Saturday, April 08, 2006

How I was trained for my job

The bureaucrat is someone for whom every human impulse comes paired with the impulse to organize a workshop. And so it was at our school, a veritable hive of bureaucrats. The office that I worked for did not actually run the training sessions for their employees- that was handled by a second office, which seemed to exist solely to run training sessions and serve as an example of Kafka's amazing prescience.

The workshop began with a hundred of us future TAs in a room eating stale pastries that had been smuggled out of Bosnia. The instructor began by having us cut out construction paper in the shape of a tree that best represented our "teaching style". I assume that I needn't supply a punchline. We then spent four days listening to people wow us with theories and facts about teaching that have no real-world application whatsoever. It was like listening to an angler explain the inner lives of trout.

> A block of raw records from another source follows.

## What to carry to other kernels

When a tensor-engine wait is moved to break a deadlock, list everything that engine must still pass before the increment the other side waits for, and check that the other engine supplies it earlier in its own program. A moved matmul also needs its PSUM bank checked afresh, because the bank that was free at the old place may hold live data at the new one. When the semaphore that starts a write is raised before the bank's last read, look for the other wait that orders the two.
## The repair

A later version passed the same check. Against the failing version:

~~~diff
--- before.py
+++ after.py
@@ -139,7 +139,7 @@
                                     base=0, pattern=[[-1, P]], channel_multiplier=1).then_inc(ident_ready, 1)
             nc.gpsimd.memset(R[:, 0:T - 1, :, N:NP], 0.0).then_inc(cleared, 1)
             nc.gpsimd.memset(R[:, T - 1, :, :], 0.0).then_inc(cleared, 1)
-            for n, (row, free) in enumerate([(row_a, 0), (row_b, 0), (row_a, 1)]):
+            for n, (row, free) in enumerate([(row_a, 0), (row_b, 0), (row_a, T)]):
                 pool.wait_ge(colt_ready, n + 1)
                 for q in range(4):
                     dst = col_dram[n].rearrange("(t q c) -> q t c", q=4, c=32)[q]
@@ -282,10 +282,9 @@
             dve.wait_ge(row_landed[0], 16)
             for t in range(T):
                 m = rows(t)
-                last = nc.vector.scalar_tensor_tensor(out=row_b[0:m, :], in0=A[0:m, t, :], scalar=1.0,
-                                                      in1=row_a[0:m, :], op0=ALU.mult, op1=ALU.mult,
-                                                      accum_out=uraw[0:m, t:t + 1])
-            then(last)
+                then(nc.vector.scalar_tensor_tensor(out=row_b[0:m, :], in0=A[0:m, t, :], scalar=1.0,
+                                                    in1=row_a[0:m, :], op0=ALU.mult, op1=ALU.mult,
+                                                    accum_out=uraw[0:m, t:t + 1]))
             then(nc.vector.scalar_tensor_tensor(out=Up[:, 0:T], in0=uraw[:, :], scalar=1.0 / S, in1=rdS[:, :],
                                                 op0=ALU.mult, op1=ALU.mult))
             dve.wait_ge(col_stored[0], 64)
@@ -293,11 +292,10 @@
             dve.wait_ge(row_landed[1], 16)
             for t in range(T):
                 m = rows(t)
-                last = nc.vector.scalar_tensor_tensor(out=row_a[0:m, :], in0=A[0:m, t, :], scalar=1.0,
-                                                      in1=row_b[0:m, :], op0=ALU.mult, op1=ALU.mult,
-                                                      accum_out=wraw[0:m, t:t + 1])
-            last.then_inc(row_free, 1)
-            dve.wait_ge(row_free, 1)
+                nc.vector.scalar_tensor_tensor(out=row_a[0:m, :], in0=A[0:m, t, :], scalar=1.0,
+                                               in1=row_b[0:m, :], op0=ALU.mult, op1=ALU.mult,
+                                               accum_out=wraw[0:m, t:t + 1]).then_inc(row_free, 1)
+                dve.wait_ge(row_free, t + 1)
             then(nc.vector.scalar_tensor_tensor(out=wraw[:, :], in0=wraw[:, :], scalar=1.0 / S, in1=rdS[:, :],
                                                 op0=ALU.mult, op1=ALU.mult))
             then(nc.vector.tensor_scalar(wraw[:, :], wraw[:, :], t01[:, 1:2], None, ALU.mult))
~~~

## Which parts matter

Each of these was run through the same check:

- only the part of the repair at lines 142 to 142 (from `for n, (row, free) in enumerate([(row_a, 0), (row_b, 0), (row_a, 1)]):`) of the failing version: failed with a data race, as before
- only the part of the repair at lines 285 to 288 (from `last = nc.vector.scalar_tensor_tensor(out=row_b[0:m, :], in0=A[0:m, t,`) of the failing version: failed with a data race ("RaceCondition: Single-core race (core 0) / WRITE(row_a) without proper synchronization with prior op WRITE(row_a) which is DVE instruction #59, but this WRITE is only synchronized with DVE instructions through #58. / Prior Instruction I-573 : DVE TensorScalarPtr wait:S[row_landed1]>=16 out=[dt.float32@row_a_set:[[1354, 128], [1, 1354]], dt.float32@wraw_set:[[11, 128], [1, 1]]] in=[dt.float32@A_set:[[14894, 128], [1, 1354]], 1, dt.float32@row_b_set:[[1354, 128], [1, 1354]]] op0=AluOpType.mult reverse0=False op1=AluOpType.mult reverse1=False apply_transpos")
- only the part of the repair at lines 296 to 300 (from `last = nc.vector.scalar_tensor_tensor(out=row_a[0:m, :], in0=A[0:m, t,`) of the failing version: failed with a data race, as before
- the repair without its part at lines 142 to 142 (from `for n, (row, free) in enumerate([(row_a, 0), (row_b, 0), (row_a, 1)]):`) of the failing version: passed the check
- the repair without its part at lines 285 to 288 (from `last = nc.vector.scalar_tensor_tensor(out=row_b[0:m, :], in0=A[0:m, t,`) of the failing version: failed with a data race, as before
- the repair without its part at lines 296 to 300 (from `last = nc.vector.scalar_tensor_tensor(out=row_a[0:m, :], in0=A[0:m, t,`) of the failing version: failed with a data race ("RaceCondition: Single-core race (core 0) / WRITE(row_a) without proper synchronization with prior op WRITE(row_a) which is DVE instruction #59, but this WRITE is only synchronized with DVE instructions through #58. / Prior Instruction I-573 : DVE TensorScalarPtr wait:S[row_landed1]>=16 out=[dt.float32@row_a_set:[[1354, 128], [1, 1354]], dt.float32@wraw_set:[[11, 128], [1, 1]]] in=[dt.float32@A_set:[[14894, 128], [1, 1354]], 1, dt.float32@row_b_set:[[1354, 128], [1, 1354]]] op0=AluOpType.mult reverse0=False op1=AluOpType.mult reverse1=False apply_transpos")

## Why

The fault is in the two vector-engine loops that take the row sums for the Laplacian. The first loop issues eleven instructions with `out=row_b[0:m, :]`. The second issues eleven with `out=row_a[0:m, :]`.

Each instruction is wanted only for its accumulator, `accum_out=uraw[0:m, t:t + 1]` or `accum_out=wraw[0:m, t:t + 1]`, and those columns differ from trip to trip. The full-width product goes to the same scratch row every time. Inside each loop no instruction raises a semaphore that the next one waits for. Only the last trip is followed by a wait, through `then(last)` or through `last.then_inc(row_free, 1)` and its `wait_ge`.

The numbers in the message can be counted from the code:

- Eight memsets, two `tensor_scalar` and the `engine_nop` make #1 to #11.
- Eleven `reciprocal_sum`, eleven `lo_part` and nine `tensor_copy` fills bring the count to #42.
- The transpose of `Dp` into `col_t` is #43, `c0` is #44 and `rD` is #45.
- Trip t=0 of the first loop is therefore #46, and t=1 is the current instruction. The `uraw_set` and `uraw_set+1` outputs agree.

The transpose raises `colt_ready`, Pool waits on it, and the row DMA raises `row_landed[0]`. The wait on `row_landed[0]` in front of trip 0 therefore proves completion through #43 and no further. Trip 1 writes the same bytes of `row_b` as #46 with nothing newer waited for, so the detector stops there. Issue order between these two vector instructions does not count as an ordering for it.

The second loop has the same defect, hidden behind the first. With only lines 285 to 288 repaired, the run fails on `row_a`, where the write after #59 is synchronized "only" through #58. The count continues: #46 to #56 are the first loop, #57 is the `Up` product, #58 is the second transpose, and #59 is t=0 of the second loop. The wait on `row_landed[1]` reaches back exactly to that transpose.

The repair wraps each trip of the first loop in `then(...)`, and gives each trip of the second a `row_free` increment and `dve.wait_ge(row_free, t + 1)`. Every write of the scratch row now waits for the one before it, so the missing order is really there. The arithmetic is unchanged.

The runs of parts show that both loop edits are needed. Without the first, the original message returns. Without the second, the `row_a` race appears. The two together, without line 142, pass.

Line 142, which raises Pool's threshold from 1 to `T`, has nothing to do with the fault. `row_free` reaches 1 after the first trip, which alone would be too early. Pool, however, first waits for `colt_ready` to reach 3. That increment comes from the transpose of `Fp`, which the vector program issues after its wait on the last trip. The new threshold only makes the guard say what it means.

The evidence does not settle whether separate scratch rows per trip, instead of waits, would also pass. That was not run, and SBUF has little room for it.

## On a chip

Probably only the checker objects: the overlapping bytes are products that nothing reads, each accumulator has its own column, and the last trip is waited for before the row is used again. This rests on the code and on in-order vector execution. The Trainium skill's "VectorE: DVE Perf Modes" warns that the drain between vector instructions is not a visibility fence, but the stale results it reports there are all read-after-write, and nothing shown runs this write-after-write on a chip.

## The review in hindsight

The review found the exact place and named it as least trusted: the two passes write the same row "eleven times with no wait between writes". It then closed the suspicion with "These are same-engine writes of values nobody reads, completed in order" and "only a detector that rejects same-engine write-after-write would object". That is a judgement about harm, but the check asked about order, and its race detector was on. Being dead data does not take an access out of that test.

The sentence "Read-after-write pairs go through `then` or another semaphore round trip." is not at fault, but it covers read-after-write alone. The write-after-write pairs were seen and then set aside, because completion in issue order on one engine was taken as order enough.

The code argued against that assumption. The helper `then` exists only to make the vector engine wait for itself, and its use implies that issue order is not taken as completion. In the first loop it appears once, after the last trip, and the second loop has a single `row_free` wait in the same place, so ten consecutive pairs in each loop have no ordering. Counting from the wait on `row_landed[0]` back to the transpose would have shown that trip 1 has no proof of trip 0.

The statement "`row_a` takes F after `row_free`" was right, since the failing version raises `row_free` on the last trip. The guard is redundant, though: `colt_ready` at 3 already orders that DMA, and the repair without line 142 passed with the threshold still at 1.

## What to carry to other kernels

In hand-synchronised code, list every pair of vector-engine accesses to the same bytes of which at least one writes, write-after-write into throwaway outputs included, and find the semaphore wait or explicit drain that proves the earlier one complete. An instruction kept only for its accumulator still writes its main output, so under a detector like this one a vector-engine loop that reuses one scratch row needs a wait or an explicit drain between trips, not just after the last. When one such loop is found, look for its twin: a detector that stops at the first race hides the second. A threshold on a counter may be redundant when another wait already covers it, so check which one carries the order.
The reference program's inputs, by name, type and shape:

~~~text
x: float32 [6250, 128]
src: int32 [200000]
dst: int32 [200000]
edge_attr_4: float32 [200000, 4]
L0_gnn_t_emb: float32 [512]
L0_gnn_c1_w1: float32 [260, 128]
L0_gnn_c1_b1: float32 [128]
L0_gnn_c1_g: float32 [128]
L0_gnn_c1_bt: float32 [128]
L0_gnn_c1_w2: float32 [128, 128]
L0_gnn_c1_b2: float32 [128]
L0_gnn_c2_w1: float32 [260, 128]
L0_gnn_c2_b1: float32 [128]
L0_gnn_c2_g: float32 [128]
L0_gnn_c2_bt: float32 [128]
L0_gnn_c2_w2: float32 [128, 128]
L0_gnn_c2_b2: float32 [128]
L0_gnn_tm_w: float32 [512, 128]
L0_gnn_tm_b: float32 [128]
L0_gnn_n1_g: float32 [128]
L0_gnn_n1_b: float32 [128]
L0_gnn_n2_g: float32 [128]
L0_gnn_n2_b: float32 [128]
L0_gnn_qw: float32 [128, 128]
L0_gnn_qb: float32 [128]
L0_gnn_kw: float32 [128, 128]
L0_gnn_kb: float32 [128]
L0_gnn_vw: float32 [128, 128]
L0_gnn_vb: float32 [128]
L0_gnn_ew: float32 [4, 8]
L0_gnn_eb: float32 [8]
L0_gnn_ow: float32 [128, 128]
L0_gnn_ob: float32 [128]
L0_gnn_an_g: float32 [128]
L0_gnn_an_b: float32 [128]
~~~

The common theme seemed to be "active learning"- a method that the school was pushing because they used to push "passive learning" and the kids kept failing. Active learning involves questions and answers, and games and songs, and any number of things that hung-over freshmen will obstinately refuse to do. Most of these kids are already suffering through the required course that they hate more than poison, and now they have the TA asking them: "So, what do you guys think of Alexander the Great?"

And what if the students don't want to discuss these things? Well, they really had no answer for that. Actually, there was really no answer offered for any of the problems I encountered in TA work. They did have an older biology professor who told us how much his kids enjoy it when he dresses up like Charles Darwin. Nothing commands respect like a Halloween costume.

Active learning seemed, in general, to have a lot to do with entertainment value. I came out knowing how to amuse the students. We learned how to use alliteration to get their attention, how to play music to get their attention, how to do a little dance to get their attention. Powerpoint, of course, made itself felt. The keynote for the week, for me, was when the guy teaching us how to use Powerpoint said:
"You should know how to use this quickly. Because, how would you feel if the information desk guy at the Mall couldn't answer one of your questions?"

The model was customer service? And I didn't even get a paper hat?